E.g., array with coords fluid [‘e’, ‘H+’, ‘C+’], cls.name==’fluid’
–> take_along(array) gives [array value for ‘e’, value for ‘H+’, value for ‘C+’].
at: None or list-like of values in this dimension
take at these values. None –> use values from array.coords[this dimension]
i: None or indices
(if provided) take only at these indices; use isel.
drop_labels: bool, default False
whether to remove this dimension from arr.coords for arr in result.
as_dict: bool, default False
if True, return dict of {dim value: array value at this dim} instead of list.
item: bool
if True, convert arrays to single values via array.item().
additional kwargs go to tools.take_along_dimension
using(attrs_as_dict={}, _unset_sentinel=ATTR_UNSET, **attrs_and_values)

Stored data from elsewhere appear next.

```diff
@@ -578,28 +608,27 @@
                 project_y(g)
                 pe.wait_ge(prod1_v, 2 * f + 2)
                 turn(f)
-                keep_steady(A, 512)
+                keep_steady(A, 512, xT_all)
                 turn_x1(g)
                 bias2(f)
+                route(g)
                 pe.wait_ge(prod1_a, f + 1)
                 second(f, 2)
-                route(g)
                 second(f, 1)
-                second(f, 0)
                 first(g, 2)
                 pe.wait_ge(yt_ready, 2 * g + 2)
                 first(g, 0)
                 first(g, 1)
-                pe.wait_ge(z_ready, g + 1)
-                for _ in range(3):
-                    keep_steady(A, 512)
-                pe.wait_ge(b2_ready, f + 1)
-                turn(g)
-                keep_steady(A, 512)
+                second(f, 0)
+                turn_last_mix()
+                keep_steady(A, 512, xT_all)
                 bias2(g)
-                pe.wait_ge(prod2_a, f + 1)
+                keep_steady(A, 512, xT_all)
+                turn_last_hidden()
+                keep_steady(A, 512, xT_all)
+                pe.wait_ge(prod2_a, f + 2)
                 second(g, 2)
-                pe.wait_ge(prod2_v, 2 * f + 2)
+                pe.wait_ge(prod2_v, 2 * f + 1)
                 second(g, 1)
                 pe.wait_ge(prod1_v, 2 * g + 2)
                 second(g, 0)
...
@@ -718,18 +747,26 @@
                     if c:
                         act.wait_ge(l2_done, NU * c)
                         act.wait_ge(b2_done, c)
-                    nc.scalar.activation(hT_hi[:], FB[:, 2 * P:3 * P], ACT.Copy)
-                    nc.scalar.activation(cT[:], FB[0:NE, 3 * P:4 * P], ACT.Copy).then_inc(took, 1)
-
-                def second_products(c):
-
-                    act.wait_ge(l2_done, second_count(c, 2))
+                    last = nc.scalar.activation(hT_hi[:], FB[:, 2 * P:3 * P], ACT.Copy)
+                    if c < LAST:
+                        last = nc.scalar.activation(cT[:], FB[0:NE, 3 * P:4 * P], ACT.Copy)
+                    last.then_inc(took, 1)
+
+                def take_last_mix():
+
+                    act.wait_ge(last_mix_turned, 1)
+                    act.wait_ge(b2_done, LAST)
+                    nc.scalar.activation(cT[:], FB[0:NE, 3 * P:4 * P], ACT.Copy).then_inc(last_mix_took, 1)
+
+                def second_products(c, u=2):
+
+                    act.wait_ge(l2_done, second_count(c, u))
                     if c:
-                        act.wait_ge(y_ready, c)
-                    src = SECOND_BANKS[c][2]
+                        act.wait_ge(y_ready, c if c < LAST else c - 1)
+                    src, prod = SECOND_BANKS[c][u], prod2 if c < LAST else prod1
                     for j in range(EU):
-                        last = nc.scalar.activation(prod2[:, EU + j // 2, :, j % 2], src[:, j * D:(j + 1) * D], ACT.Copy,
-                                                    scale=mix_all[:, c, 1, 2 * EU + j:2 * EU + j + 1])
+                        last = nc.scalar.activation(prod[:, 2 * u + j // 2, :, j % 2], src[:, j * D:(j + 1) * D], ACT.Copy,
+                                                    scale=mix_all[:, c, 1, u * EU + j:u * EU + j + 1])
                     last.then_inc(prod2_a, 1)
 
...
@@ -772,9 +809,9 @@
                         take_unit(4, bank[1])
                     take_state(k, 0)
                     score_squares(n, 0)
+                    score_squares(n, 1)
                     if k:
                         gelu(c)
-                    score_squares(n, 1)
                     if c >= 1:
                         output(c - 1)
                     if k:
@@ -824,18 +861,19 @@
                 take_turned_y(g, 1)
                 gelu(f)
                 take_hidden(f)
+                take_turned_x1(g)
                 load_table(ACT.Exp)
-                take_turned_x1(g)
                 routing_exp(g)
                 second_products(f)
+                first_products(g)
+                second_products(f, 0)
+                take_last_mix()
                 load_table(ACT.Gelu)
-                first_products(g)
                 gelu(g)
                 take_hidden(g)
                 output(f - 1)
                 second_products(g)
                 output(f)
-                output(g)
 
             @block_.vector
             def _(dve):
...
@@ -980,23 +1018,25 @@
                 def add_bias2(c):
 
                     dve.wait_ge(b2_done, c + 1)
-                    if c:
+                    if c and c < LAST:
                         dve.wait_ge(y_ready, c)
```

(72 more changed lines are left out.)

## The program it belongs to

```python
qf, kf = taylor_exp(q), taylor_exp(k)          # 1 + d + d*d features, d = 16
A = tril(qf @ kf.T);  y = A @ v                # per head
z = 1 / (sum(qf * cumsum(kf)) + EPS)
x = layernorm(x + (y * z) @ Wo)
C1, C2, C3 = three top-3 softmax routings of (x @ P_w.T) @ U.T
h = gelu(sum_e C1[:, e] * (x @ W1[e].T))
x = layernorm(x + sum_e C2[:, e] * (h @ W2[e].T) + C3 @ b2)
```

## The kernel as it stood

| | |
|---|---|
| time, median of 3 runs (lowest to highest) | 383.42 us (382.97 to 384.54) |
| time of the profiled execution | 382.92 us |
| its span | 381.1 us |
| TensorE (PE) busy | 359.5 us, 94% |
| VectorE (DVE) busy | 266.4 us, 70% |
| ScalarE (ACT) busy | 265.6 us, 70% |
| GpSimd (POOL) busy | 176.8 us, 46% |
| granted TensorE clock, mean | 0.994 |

returns context manager which sets attrs of obj upon entry; restores original values upon exit.

_unset_sentinel: any value, default ATTR_UNSET
upon entry, delete any attrs with value _unset_sentinel (compared via ‘is’).
E.g. using_attrs(obj, _unset_sentinel=None, x=None) –> del obj.x upon entry.
property v

current value in self.

Getting self.v:
Return self._v if it exists (and is not None), else return self.values.
Setting self.v = value:
Attempt to match value from self.values if possible:
if value is None, set self.v = None
if value is a DimensionSpecialValueSpecifier, call value.value_to_set(self).
else, if self.values exists (and is not None), attempt self.v = self.values.get(value).
By default (if the previous cases fail or don’t hold), sets self.v = value.
Afterwards, call self.on_set_v(value), if self.on_set_v is not None.
property values

all possible values of this dimension.

If values does not exist, raise an AttributeError with a helpful message.
(the message is most helpful at “high level”, when using DimensionHaver,
so it uses the dimension’s name instead of ‘v’ and ‘values’.)
If you want to avoid using DimensionValueList (at the cost of not using its smart behavior..)
you can use self.values=None, to disable that error message.
You can del self.values to re-enable that error message.
(del self.values will do nothing if self.values doesn’t exist, as opposed to crashing.)
Settings self.values will also reset self.v to None afterwards.